Segment Start: Input

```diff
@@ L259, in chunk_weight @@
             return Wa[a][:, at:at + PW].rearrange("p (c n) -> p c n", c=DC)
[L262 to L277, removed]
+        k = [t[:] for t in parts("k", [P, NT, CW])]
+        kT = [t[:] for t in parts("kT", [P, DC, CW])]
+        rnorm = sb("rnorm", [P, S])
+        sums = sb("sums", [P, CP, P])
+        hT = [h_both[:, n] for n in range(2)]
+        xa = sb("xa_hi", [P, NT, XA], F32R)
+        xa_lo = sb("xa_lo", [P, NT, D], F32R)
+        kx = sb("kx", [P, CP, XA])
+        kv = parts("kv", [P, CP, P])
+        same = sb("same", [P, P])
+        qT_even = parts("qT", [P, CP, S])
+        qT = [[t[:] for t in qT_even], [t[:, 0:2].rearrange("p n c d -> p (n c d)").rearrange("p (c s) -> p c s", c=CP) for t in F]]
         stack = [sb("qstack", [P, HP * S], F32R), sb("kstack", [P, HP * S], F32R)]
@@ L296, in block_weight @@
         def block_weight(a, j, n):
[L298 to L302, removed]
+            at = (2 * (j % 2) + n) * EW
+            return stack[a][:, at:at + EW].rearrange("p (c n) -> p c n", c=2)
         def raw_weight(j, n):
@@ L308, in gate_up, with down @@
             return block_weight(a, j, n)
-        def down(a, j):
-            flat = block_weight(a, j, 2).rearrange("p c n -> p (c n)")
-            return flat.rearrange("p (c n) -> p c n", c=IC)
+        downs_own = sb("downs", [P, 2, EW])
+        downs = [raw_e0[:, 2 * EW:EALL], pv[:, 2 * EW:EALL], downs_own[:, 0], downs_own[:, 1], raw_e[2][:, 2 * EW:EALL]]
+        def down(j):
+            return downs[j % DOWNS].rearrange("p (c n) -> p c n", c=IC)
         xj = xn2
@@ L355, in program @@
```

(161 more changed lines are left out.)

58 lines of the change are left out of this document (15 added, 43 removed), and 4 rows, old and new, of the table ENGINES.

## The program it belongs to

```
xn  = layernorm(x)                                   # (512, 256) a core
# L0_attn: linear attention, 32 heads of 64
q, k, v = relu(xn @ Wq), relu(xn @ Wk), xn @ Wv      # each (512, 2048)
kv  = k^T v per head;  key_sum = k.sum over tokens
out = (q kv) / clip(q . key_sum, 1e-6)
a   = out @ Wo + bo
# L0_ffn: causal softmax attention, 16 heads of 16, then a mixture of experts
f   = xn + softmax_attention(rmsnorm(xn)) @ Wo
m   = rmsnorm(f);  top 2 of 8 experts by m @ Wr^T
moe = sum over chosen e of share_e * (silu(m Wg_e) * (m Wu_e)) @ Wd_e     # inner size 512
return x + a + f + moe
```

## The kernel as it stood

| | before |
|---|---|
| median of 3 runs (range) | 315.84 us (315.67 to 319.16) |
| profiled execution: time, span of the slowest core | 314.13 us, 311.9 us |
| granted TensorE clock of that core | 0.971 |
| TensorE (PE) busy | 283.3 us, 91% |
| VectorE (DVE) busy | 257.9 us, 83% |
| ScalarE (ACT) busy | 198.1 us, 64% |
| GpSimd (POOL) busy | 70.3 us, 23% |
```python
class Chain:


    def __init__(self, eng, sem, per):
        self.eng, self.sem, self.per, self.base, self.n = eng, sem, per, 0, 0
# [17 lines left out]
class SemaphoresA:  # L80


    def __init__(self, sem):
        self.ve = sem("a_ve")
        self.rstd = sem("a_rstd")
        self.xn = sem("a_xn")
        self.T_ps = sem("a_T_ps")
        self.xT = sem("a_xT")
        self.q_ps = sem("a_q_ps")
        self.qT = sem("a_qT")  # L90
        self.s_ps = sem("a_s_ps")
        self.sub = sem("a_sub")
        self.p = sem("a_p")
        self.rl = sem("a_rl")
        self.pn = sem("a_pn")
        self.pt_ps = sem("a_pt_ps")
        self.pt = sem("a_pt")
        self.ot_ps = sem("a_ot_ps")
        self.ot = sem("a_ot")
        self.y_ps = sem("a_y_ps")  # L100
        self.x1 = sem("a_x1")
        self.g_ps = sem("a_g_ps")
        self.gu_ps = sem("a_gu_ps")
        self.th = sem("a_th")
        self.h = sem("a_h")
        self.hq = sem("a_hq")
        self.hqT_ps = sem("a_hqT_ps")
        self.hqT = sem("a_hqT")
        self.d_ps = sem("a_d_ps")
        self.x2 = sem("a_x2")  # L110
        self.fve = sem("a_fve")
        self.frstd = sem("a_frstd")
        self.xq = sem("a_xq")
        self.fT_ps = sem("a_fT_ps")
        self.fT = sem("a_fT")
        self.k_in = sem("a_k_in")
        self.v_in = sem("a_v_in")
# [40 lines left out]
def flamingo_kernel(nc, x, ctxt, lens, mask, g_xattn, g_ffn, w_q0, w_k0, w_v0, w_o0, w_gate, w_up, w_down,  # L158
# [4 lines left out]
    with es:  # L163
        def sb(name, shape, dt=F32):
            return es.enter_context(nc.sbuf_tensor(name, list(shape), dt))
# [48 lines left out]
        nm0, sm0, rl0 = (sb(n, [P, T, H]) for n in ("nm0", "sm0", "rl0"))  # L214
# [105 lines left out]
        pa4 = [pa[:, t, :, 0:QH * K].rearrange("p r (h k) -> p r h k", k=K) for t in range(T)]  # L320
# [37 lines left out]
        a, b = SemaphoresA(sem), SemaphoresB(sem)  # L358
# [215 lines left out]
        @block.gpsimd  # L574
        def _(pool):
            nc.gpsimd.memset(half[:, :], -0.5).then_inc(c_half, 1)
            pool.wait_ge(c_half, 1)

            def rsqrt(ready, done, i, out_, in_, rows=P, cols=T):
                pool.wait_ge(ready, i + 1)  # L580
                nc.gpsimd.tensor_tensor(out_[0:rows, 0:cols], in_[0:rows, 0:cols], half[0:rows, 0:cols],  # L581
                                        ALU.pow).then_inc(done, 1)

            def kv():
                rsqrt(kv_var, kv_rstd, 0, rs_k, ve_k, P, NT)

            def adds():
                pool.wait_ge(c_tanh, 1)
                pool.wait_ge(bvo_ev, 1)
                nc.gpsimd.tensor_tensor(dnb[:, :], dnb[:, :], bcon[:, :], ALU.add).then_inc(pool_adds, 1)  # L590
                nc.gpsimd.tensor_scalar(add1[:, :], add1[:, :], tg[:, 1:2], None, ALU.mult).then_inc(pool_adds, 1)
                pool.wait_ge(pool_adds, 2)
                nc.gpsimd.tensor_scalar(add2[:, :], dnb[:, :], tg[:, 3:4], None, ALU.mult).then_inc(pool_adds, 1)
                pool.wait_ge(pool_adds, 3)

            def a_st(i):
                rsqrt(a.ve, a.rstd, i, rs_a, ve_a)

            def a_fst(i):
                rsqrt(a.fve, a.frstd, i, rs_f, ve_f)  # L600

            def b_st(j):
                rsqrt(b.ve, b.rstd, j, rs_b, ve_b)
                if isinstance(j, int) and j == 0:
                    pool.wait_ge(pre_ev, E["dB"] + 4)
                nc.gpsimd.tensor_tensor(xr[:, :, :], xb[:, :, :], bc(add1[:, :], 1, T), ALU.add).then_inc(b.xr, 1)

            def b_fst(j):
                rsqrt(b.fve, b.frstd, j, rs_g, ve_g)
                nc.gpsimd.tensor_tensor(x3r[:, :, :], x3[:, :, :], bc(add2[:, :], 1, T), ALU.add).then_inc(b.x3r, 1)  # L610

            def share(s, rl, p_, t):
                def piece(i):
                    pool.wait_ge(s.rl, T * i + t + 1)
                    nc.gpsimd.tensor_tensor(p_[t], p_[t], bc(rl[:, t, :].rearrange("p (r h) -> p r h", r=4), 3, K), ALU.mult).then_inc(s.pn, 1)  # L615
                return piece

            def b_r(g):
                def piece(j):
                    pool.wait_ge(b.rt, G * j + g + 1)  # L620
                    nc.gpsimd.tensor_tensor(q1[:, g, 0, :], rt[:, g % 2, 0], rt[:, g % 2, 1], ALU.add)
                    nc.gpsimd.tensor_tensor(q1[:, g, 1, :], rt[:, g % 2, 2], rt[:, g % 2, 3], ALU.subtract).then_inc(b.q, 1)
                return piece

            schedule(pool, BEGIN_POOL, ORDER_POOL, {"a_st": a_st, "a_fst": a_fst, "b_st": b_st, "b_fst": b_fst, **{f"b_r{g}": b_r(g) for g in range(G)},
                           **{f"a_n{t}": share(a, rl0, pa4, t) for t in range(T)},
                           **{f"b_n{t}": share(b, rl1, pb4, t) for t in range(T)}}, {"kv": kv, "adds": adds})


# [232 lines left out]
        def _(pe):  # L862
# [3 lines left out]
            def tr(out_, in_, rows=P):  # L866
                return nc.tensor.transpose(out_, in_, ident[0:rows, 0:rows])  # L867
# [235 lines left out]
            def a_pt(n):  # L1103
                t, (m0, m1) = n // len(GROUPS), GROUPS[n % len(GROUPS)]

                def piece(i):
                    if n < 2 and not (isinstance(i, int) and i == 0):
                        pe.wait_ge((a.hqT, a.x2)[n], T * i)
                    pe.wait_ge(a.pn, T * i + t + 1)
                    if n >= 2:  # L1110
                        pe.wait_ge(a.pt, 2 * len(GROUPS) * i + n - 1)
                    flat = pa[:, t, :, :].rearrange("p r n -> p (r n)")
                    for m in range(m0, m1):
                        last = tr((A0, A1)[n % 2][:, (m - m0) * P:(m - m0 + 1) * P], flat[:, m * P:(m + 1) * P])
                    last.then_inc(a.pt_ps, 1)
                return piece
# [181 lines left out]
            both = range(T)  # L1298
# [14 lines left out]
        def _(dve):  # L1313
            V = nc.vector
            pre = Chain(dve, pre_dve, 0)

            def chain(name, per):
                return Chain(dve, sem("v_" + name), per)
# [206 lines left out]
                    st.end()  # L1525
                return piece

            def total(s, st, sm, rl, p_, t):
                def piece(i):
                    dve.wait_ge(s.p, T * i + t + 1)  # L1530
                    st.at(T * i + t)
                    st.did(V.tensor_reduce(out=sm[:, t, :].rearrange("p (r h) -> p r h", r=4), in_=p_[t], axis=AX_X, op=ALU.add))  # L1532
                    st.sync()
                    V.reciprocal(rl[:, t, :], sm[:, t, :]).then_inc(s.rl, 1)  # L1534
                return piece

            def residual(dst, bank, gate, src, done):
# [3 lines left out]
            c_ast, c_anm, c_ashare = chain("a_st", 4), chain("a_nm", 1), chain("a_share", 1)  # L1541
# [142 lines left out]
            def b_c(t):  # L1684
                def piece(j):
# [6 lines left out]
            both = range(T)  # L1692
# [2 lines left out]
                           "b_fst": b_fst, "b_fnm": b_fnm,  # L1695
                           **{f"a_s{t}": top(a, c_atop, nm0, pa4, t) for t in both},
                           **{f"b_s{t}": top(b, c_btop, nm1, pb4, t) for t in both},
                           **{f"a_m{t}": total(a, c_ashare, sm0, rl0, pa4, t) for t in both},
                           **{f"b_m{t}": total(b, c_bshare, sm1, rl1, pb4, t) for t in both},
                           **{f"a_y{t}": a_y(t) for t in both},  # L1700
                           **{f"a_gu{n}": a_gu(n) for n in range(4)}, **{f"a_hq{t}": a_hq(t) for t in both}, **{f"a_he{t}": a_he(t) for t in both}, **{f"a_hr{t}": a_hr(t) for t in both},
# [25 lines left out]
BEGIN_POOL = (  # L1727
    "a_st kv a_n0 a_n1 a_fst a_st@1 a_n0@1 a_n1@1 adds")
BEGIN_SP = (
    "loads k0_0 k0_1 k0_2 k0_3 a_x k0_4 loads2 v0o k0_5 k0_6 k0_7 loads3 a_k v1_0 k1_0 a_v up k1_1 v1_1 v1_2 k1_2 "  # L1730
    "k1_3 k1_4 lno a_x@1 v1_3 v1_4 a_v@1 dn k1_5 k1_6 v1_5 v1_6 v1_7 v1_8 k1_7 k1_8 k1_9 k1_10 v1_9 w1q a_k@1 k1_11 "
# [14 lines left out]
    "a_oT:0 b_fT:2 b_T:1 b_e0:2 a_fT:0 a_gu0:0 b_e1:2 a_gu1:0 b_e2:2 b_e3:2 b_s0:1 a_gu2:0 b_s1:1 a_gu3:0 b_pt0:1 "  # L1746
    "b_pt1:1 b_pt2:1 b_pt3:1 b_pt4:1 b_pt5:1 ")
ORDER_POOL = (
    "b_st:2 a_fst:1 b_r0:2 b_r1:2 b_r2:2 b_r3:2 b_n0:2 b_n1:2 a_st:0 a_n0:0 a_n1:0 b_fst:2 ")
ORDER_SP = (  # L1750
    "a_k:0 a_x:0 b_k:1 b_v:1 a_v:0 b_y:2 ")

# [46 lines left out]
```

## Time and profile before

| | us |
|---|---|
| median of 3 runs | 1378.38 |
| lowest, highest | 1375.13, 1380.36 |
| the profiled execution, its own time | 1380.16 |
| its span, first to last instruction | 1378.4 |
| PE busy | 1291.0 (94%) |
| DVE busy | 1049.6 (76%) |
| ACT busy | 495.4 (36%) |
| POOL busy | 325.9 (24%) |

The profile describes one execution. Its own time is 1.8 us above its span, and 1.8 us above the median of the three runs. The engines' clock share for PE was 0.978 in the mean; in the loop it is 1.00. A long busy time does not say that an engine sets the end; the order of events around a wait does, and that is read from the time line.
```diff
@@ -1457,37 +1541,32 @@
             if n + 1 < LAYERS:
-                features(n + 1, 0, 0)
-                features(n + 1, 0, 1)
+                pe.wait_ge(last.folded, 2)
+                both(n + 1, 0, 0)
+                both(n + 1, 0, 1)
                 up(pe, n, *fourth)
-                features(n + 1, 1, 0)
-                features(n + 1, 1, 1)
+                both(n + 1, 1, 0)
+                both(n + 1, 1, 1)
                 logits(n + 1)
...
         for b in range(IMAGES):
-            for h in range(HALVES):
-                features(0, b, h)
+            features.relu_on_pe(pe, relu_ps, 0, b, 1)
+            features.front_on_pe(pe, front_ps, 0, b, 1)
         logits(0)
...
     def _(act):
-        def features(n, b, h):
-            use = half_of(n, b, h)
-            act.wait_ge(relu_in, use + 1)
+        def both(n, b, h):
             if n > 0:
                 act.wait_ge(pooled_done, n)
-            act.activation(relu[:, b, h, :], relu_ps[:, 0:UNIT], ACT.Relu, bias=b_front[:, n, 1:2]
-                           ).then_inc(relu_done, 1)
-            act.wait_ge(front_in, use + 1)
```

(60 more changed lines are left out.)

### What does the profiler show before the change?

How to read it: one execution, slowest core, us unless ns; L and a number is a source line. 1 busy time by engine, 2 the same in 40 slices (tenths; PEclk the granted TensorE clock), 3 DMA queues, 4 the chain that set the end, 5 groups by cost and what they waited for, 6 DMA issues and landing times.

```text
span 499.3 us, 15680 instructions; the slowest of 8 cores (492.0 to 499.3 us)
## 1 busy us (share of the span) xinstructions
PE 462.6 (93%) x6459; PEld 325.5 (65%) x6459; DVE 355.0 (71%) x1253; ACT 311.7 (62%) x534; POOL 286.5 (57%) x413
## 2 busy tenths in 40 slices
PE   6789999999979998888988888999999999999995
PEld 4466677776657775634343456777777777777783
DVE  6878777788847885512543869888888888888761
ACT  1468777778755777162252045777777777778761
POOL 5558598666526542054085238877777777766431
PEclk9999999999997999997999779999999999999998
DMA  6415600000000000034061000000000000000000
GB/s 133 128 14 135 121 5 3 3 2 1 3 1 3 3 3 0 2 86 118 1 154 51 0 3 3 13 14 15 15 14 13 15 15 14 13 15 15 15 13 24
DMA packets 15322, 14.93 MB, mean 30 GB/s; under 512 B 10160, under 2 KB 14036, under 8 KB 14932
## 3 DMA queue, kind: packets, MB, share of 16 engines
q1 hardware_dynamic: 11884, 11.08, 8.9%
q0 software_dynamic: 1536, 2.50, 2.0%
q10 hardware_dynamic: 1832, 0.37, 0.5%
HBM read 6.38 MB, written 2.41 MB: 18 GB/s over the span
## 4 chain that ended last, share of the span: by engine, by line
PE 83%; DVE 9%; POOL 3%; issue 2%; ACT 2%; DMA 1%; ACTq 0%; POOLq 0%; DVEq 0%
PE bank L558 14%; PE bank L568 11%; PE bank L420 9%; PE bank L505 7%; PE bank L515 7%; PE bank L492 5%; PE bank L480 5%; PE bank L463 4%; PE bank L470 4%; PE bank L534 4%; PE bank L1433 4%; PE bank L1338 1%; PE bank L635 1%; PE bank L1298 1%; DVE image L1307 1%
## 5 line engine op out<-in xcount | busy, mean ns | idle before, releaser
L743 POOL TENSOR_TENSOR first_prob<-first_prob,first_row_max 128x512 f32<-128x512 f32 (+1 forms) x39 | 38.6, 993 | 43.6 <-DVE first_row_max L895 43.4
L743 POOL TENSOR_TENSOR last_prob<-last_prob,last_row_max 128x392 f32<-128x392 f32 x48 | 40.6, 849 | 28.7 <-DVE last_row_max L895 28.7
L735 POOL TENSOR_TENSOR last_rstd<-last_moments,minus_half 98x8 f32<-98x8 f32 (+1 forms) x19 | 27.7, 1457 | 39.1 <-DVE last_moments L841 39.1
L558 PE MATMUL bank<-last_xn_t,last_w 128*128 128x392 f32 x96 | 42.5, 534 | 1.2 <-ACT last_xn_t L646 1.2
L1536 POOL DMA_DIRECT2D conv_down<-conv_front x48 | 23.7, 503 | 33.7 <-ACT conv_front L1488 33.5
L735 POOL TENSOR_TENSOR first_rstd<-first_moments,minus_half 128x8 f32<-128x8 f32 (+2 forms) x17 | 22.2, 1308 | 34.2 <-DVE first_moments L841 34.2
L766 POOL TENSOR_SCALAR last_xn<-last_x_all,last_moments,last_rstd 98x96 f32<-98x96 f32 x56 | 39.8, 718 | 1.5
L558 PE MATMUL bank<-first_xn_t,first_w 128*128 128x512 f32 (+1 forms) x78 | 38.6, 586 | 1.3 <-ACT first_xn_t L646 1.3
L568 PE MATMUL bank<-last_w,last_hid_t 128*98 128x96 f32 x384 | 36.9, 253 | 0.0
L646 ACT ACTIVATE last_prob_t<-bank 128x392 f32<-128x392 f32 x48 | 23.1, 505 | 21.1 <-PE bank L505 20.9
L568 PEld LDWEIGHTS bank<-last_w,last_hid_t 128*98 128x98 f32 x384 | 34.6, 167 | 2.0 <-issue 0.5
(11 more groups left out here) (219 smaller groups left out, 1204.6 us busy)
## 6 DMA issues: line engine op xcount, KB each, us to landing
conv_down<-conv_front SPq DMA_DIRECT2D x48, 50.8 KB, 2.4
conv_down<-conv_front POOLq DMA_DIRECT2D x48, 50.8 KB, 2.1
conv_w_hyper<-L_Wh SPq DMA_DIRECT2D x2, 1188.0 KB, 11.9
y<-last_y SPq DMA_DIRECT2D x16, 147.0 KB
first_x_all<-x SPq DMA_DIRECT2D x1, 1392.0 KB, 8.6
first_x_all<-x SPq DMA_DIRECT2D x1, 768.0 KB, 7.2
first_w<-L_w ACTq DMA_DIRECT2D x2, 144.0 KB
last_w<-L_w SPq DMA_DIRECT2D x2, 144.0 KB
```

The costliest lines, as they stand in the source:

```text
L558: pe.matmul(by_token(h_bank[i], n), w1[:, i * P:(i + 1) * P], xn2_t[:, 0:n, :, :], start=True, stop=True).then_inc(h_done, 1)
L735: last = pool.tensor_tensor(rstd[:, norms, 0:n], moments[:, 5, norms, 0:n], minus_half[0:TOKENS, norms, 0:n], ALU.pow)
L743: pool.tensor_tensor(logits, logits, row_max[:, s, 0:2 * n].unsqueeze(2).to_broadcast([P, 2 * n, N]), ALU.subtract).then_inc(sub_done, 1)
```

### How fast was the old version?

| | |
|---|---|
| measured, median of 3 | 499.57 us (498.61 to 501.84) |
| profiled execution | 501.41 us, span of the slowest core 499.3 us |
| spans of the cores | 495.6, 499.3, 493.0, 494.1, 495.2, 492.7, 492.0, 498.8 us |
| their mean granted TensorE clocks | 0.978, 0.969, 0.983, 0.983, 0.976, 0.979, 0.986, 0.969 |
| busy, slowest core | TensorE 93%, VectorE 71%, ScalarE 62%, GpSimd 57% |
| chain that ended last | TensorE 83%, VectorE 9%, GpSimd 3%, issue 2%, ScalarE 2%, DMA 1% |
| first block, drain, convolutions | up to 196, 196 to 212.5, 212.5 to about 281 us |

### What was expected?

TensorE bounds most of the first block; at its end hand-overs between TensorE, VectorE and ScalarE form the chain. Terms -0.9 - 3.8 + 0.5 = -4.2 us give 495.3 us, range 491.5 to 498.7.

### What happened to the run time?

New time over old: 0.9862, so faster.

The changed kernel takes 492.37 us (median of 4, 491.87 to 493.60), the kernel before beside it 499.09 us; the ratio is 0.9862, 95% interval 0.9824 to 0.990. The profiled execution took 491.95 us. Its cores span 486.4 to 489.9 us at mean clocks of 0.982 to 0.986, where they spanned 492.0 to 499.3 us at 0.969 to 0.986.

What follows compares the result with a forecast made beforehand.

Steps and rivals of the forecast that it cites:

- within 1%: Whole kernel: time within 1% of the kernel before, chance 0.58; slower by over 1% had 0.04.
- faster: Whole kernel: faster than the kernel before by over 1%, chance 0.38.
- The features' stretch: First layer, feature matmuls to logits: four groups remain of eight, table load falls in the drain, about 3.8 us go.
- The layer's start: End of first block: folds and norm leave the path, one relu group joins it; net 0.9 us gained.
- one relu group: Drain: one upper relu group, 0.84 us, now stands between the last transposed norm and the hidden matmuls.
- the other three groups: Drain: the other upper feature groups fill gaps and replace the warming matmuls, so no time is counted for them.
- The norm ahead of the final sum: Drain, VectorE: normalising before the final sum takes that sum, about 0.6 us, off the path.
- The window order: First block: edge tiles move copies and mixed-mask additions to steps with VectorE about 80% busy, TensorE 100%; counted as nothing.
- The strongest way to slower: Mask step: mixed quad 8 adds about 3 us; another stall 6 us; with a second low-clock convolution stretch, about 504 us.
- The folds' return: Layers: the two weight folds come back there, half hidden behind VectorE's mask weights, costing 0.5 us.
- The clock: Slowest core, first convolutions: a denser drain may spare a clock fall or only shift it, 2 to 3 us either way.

Segment End: Input

**Exercise directions**
Wherever the string "stretch" appears in a line above, copy that line.

**Task answer**
- The features' stretch: First layer, feature matmuls to logits: four groups remain of eight, table load falls in the drain, about 3.8 us go.
- The strongest way to slower: Mask step: mixed quad 8 adds about 3 us; another stall 6 us; with a second low-clock convolution stretch, about 504 us.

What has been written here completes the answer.